Mais comme elles découlent de la théorie des ensembles elles préparent mal à se représenter les êtres organiques que sont les animaux, les plantes, l’entreprise, les institutions en général, la société, enfin chacun de nous. Pour y parvenir il faut secouer des habitudes que les maths nous ont inculquées, et c’est difficile pour ceux qui ont été les bons élèves de ce système éducatif.

L’enseignement des sciences nous a par ailleurs formés à raisonner en termes de vrai ou de faux, le vrai étant démontrable : cela prépare mal à raisonner en termes de probabilités. Un universitaire m’a dit ainsi un jour que le réchauffement climatique, c’est de la blague parce que ce n’est pas certain, les modèles ne fournissant que des probabilités.

J’ai répondu : « si votre médecin dit qu’en fumant comme vous le faites la probabilité d’un cancer du poumon dans les dix ans qui viennent est de 80 %, alors qu’elle ne serait que de 20 % si vous cessiez de fumer, que ferez-vous ? » Il eut l’honnêteté de dire qu’il arrêterait immédiatement: « voilà, lui dis-je : le raisonnement est le même pour le climat ».

Lorsque nous consultons un médecin il pose le diagnostic le plus probable, puis prescrit le traitement qui, statistiquement, donne les meilleurs résultats en regard de ce diagnostic : le raisonnement médical est donc doublement probabiliste. Il en est de même pour la finance, qui pour anticiper un futur incertain doit évaluer des probabilités.
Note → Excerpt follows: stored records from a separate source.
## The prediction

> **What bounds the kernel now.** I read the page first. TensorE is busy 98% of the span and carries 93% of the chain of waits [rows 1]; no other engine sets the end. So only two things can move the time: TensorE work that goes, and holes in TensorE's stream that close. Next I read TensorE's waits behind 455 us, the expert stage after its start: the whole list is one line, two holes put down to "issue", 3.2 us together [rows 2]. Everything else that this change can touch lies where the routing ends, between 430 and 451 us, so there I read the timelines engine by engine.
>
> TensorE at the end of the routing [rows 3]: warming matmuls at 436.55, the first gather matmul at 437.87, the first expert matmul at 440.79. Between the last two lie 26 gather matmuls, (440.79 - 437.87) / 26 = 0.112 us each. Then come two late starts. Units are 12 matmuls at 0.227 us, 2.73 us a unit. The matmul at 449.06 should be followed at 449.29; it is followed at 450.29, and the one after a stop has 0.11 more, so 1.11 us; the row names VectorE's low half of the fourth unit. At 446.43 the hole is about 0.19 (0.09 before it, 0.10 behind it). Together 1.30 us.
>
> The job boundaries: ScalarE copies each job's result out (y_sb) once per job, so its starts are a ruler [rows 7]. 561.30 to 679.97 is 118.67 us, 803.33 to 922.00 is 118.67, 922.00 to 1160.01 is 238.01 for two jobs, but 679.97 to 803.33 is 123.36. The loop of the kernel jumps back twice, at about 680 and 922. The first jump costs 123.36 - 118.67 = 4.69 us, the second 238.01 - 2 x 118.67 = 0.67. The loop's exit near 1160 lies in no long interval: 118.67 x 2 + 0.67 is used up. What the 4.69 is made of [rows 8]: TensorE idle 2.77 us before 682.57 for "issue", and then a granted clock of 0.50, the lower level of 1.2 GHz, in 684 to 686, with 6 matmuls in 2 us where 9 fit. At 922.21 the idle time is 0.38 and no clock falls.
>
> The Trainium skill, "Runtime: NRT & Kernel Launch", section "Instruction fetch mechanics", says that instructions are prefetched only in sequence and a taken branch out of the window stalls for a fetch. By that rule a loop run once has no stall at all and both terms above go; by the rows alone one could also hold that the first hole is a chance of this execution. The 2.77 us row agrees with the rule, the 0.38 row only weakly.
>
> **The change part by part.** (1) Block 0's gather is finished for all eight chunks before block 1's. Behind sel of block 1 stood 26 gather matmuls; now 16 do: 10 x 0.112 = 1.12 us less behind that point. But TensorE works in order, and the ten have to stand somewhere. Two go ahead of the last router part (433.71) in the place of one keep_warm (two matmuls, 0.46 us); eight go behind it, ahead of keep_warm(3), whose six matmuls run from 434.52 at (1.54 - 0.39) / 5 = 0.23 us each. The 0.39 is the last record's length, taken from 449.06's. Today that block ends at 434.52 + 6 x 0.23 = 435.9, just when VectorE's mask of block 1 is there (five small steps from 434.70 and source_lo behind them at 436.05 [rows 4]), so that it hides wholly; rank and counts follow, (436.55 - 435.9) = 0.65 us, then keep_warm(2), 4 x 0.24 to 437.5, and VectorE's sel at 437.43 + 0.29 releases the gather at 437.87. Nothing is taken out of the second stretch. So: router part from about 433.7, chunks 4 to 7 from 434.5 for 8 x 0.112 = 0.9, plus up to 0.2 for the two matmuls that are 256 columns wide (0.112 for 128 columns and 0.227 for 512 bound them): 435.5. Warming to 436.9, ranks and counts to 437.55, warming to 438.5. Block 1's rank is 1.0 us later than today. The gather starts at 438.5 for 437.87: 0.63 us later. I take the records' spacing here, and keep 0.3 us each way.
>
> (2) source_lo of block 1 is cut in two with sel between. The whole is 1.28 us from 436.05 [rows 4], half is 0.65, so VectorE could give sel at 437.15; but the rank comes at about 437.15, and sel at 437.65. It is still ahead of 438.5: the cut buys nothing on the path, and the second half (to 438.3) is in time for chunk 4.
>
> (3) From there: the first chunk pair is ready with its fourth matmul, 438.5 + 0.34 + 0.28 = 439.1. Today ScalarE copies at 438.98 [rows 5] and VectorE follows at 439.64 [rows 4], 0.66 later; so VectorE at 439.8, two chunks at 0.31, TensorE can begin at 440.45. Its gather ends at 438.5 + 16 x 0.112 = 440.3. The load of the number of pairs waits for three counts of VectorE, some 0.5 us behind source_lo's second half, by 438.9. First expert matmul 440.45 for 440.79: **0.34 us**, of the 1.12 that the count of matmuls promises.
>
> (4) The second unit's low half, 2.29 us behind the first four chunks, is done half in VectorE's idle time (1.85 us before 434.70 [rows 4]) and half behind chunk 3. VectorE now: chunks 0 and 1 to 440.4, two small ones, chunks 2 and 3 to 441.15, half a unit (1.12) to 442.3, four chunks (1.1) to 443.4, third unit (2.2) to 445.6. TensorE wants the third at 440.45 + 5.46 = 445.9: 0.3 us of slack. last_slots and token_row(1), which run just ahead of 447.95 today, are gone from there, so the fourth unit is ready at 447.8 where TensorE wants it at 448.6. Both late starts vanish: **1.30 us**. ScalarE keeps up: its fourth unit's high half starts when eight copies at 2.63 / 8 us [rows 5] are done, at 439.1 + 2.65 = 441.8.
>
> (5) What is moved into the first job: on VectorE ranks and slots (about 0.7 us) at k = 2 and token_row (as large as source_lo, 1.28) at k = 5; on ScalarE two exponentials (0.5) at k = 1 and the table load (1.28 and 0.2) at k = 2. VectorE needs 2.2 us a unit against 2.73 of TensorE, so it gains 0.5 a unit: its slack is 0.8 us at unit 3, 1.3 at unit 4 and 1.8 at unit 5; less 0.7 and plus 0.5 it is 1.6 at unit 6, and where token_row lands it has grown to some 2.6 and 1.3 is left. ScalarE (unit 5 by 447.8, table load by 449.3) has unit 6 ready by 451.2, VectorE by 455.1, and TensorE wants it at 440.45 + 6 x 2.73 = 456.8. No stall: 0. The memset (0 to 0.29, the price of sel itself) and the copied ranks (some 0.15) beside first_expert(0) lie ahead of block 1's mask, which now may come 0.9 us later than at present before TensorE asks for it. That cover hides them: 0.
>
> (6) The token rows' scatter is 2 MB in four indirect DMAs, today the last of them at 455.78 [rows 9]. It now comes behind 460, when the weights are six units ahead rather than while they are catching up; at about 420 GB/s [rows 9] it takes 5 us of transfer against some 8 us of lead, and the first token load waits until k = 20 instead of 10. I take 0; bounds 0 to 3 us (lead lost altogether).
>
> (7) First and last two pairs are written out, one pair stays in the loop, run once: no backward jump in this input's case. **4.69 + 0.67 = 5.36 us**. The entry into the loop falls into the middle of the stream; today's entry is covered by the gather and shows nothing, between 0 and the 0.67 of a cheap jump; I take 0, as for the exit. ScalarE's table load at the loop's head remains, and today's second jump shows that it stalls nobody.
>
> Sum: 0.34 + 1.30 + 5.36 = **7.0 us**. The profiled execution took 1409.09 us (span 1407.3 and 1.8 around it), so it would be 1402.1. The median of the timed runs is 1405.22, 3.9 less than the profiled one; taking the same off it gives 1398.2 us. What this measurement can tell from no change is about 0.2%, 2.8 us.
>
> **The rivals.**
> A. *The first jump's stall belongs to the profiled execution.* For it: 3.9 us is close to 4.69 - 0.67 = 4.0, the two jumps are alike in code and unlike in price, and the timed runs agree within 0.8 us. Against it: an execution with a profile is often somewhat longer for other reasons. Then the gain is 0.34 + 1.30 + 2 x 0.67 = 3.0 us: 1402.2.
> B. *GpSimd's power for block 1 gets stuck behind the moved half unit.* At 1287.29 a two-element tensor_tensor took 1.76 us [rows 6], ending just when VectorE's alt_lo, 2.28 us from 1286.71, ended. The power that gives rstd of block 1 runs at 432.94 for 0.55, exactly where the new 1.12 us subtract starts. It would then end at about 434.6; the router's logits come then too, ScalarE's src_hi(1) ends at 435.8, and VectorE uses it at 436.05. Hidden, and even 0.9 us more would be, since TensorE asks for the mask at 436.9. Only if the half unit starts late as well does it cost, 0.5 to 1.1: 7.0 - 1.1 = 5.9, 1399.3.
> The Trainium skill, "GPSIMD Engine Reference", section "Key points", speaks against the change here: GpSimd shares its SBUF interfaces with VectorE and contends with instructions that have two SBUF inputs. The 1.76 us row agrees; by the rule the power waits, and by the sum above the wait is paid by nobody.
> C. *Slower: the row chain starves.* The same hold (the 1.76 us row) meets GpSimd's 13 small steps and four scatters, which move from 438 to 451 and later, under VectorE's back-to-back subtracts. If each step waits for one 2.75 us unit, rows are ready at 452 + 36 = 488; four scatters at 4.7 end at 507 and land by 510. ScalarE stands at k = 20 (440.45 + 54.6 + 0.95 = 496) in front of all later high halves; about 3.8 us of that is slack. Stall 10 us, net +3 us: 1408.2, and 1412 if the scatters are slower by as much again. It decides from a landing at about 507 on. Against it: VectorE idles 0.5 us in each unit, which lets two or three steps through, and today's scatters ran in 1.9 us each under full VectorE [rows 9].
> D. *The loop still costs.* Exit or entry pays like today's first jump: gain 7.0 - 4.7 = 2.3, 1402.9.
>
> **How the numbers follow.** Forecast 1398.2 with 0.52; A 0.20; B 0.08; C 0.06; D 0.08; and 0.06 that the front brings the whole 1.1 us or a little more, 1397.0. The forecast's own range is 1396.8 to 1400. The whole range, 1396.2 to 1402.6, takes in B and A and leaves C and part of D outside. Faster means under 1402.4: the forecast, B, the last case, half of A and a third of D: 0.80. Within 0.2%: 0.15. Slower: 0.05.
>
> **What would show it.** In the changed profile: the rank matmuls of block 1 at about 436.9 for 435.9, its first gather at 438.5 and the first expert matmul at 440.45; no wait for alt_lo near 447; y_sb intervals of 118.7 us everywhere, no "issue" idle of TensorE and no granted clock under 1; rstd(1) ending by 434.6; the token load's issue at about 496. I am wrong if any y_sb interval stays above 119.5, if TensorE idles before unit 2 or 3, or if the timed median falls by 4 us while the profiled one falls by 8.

Le fait est que les médecins sont rarement formés à la statistique, que les financiers se trompent parfois tous ensemble dans l’évaluation des risques : cela n’enlève rien à la nature probabiliste de leur action.

L’estimation des lois de probabilité – estimation souvent elle-même incertaine, et alors l’incertitude est en quelque sorte au carré – s’appuie sur la statistique : toute action orientée vers le futur a pour socle la statistique, fût-elle implicite. Il est donc bien malheureux que tant de politiques, de médiatiques, la dénigrent afin de flatter notre goût pour une certitude illusoire. « La statistique est la forme la plus élaborée du mensonge », disent-ils – et leurs auditeurs de rire, communiant en vrais crétins dans le contentement de soi et la conviction partagée.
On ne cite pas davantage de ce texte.